Yoshitake Takashi, Matsunaga Noriko, de Kerckhove Maiko, Tomita Shoichi, Fujii Miwako, Terao Yasunobu
Aesthet Surg J Open Forum. 2025 May 15;7:ojaf042. doi: 10.1093/asjof/ojaf042. eCollection 2025.
Abdominal flaps are classified as MS-0 (full rectus abdominis width), MS-1 and MS-2 (partial muscle sparing), and MS-3, the deep inferior epigastric perforator (DIEP) flap. We use MS-2 for transverse rectus abdominis myocutaneous (TRAM) flaps, including only muscle between medial and lateral row perforators, referred to as muscle-sparing TRAM (ms-TRAM). DIEP flaps reduce muscle and sheath damage.
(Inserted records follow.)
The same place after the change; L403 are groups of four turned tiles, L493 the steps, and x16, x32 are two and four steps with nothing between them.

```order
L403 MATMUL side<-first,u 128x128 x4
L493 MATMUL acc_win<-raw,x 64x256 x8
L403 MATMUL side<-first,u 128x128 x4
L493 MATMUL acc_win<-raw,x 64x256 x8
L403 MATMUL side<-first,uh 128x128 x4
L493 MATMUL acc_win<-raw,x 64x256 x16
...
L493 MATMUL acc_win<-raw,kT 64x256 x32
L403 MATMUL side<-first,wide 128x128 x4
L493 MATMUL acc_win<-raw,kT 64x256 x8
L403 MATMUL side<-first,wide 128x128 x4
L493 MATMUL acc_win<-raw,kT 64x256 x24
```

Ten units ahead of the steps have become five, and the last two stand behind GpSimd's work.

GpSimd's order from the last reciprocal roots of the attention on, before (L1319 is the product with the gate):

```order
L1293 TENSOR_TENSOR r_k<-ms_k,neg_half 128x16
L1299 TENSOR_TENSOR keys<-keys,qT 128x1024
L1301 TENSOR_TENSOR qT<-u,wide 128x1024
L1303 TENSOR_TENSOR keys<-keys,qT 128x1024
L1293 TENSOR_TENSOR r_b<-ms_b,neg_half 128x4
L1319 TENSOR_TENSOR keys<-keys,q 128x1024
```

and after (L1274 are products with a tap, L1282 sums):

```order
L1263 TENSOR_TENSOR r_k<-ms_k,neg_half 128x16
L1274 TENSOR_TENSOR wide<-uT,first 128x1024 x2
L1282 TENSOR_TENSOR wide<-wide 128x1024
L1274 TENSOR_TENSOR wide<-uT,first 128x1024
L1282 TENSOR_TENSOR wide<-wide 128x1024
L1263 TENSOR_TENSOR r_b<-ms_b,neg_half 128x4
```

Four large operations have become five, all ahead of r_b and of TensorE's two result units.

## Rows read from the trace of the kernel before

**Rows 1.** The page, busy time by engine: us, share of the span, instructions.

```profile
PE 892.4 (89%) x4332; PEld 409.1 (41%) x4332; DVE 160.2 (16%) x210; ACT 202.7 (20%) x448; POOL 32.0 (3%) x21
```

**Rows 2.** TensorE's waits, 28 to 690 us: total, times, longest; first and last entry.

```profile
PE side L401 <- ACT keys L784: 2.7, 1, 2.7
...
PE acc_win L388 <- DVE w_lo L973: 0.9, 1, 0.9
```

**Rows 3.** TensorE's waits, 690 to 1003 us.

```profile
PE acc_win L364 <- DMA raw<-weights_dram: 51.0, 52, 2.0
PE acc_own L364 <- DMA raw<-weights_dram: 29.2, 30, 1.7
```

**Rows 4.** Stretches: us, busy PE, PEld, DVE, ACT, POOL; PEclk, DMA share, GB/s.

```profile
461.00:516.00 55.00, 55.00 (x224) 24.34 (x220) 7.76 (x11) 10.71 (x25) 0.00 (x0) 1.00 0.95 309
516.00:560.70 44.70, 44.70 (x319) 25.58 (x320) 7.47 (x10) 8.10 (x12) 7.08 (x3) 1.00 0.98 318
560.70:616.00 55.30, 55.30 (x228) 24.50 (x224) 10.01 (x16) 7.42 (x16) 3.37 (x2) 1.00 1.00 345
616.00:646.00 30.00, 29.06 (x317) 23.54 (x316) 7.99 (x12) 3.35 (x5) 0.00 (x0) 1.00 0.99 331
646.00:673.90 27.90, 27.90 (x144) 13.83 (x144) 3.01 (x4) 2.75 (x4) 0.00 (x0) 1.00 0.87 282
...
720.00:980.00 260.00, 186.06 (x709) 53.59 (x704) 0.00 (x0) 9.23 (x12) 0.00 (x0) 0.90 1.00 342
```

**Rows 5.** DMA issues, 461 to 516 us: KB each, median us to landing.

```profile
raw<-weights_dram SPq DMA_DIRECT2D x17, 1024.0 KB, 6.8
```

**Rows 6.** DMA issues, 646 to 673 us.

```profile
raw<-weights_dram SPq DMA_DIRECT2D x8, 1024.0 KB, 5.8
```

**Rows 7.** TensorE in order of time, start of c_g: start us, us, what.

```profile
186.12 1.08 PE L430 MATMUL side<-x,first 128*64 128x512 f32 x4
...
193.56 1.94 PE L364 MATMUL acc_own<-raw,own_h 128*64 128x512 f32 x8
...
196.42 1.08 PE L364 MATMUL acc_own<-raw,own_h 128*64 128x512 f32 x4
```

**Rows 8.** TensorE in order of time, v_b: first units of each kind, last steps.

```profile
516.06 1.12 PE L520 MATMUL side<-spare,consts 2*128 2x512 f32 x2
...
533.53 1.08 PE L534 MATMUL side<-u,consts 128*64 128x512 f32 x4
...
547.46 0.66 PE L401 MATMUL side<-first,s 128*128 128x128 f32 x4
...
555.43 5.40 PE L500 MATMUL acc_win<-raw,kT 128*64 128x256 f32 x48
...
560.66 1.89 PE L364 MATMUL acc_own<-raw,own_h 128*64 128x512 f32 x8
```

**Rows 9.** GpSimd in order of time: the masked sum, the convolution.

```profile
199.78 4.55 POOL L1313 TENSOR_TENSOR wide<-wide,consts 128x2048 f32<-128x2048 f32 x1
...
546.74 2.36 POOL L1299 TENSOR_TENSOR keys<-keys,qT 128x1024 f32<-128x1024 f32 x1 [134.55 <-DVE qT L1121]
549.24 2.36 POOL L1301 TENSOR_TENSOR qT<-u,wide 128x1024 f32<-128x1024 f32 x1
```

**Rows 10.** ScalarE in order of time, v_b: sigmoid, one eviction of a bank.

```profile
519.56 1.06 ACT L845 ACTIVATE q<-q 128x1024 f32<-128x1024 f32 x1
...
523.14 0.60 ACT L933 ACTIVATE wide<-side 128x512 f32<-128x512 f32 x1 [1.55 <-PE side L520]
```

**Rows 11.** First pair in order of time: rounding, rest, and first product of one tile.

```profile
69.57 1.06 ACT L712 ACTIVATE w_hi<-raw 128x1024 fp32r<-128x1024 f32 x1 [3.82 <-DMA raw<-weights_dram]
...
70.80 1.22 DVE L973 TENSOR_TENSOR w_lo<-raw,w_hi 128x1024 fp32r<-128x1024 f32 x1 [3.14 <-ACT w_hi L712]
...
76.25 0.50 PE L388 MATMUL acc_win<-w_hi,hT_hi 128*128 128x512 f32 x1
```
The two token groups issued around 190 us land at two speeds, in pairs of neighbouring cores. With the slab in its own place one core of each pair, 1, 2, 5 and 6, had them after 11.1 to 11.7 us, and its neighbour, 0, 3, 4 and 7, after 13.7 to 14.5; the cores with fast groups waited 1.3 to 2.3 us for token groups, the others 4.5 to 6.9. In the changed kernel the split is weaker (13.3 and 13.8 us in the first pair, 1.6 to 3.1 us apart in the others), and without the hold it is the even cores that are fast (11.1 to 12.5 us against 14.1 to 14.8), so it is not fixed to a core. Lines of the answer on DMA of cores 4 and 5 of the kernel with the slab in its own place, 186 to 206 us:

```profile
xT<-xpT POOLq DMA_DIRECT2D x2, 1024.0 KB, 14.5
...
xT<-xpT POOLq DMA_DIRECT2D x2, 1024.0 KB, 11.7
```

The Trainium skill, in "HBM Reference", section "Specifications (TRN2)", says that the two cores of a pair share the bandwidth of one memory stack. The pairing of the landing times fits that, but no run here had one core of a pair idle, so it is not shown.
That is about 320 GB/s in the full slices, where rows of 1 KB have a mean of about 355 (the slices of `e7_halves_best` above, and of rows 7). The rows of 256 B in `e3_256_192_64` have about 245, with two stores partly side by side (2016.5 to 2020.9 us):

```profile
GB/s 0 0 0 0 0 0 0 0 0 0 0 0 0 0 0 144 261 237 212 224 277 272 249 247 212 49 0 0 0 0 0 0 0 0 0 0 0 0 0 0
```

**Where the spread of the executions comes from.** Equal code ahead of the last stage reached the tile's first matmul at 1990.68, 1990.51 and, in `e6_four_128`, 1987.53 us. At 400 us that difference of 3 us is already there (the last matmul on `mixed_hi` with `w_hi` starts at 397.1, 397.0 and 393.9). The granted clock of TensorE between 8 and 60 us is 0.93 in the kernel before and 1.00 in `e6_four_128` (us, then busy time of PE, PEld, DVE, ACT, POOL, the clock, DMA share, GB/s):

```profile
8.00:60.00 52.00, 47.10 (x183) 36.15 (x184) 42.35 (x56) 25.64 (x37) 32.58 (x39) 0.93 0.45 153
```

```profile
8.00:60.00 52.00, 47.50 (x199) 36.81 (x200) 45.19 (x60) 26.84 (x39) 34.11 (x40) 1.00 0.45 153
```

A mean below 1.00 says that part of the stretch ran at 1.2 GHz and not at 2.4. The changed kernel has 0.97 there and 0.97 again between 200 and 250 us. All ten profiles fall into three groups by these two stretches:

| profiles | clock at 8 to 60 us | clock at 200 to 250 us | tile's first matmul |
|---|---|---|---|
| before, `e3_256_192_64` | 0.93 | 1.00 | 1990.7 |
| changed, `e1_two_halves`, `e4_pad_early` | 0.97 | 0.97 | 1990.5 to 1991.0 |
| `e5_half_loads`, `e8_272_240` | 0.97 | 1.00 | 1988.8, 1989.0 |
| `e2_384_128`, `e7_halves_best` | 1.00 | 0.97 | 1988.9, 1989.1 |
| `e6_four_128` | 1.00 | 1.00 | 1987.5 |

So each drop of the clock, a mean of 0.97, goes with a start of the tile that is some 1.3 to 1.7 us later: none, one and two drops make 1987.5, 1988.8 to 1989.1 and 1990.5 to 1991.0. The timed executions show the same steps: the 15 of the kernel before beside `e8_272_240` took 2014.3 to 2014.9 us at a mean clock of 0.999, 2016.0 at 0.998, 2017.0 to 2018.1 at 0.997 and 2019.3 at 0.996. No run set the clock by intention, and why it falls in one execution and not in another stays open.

However, sacrificing some perforators may increase fat necrosis and flap congestion.
Few studies have used BREAST-Q to evaluate reconstruction methods. This study compares ms-TRAM and DIEP flaps using BREAST-Q module scores.
Patients who underwent ms-TRAM or DIEP reconstruction and were ≥1 year postoperative at routine follow-up were included. Six BREAST-Q modules (0-100 scale) were analyzed using the Mann-Whitney -test. Abdominal physical well-being items were dichotomized (5 vs < 5 points) and analyzed with the χ test.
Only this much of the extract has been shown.